• [WHAT NEEDS TO BE DONE]: Go through the data below and return each line where the string "rearrange" occurs.

• [GIVEN DATA]:

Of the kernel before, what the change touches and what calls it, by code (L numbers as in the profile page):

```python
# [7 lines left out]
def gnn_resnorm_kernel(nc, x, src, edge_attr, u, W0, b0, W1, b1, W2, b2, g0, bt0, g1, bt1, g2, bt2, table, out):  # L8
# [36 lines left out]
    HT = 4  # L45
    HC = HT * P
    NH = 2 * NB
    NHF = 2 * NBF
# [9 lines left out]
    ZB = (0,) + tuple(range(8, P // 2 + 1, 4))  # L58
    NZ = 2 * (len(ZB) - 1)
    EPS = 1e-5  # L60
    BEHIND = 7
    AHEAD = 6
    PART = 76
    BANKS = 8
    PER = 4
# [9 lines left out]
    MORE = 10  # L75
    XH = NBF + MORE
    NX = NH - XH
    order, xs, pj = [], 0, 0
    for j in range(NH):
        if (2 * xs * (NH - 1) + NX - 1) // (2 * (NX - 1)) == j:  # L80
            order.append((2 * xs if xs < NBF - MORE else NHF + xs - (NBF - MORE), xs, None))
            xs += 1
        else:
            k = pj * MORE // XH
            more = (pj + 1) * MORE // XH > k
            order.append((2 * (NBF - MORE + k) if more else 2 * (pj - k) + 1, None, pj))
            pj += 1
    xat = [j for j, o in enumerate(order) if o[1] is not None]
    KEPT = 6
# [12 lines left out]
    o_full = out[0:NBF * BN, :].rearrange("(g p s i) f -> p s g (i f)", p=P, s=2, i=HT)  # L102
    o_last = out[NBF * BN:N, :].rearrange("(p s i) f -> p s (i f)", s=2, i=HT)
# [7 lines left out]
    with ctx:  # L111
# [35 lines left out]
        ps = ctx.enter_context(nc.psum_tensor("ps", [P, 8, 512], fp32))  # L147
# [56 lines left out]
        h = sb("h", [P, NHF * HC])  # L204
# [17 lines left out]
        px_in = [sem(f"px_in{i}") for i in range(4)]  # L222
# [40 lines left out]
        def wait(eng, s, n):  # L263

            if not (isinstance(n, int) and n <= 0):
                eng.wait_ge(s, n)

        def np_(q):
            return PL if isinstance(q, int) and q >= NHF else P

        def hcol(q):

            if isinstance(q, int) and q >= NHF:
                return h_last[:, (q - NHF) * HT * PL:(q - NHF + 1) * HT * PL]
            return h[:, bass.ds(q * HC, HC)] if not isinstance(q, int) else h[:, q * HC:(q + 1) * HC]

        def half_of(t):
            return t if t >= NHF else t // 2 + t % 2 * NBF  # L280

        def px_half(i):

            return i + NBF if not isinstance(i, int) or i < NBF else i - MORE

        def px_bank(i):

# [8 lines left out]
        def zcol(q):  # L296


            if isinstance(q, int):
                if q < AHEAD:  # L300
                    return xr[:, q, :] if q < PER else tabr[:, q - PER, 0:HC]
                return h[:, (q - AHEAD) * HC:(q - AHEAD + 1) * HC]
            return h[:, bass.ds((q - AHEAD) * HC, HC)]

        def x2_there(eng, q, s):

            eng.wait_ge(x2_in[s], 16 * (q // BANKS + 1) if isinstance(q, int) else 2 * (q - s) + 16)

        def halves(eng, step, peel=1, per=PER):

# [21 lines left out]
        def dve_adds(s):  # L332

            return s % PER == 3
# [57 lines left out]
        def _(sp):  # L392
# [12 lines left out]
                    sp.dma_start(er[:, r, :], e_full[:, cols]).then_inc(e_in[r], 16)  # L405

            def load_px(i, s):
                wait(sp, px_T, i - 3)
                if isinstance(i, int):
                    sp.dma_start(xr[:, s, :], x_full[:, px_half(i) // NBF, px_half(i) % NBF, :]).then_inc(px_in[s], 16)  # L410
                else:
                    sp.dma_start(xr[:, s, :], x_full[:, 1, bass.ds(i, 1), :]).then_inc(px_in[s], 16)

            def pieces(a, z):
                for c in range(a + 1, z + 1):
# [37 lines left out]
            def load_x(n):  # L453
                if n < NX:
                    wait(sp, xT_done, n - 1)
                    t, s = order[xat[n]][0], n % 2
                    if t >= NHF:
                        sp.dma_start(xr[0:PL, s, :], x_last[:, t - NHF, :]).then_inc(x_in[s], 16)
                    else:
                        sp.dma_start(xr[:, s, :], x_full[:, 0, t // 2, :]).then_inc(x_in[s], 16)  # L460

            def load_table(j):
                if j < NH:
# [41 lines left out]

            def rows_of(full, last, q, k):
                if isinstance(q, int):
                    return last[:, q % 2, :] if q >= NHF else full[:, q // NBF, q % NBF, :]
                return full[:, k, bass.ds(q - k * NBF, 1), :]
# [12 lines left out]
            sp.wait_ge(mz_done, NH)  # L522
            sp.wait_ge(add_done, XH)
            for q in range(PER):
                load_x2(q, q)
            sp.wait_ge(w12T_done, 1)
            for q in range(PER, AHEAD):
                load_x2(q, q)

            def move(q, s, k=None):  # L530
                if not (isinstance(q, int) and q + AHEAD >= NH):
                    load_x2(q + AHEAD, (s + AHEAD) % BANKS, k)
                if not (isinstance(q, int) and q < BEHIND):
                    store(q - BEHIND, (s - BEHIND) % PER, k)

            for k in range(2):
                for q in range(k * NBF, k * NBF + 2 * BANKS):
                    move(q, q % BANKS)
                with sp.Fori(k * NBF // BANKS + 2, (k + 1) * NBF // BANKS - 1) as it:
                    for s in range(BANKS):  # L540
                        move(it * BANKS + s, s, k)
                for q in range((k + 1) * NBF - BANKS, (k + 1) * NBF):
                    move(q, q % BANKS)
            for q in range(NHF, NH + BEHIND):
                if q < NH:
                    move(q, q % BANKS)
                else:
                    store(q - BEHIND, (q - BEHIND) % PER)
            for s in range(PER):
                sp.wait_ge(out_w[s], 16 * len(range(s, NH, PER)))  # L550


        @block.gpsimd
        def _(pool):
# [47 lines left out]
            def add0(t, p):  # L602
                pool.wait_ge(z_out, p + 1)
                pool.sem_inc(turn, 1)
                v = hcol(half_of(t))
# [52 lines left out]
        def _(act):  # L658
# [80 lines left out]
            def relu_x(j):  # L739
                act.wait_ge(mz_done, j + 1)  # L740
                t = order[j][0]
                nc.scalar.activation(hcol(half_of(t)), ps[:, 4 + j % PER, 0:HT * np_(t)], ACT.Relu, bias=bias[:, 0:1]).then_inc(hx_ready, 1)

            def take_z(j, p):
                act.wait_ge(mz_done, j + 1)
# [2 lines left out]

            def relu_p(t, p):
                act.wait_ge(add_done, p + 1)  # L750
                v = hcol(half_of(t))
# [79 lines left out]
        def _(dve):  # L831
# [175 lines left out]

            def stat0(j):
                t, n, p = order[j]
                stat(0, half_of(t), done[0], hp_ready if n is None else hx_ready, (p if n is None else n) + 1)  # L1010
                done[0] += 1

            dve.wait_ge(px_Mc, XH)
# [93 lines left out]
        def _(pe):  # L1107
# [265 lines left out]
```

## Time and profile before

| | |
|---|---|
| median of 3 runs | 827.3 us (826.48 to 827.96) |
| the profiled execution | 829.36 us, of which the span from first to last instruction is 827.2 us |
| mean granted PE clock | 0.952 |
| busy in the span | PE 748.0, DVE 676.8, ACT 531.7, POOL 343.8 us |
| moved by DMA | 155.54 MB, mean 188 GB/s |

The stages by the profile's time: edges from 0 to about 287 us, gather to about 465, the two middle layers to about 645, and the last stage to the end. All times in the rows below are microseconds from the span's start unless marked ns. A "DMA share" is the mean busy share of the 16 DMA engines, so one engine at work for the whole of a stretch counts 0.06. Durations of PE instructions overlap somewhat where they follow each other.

• [RESPONSE AREA]:
    o_full = out[0:NBF * BN, :].rearrange("(g p s i) f -> p s g (i f)", p=P, s=2, i=HT)  # L102
    o_last = out[NBF * BN:N, :].rearrange("(p s i) f -> p s (i f)", s=2, i=HT)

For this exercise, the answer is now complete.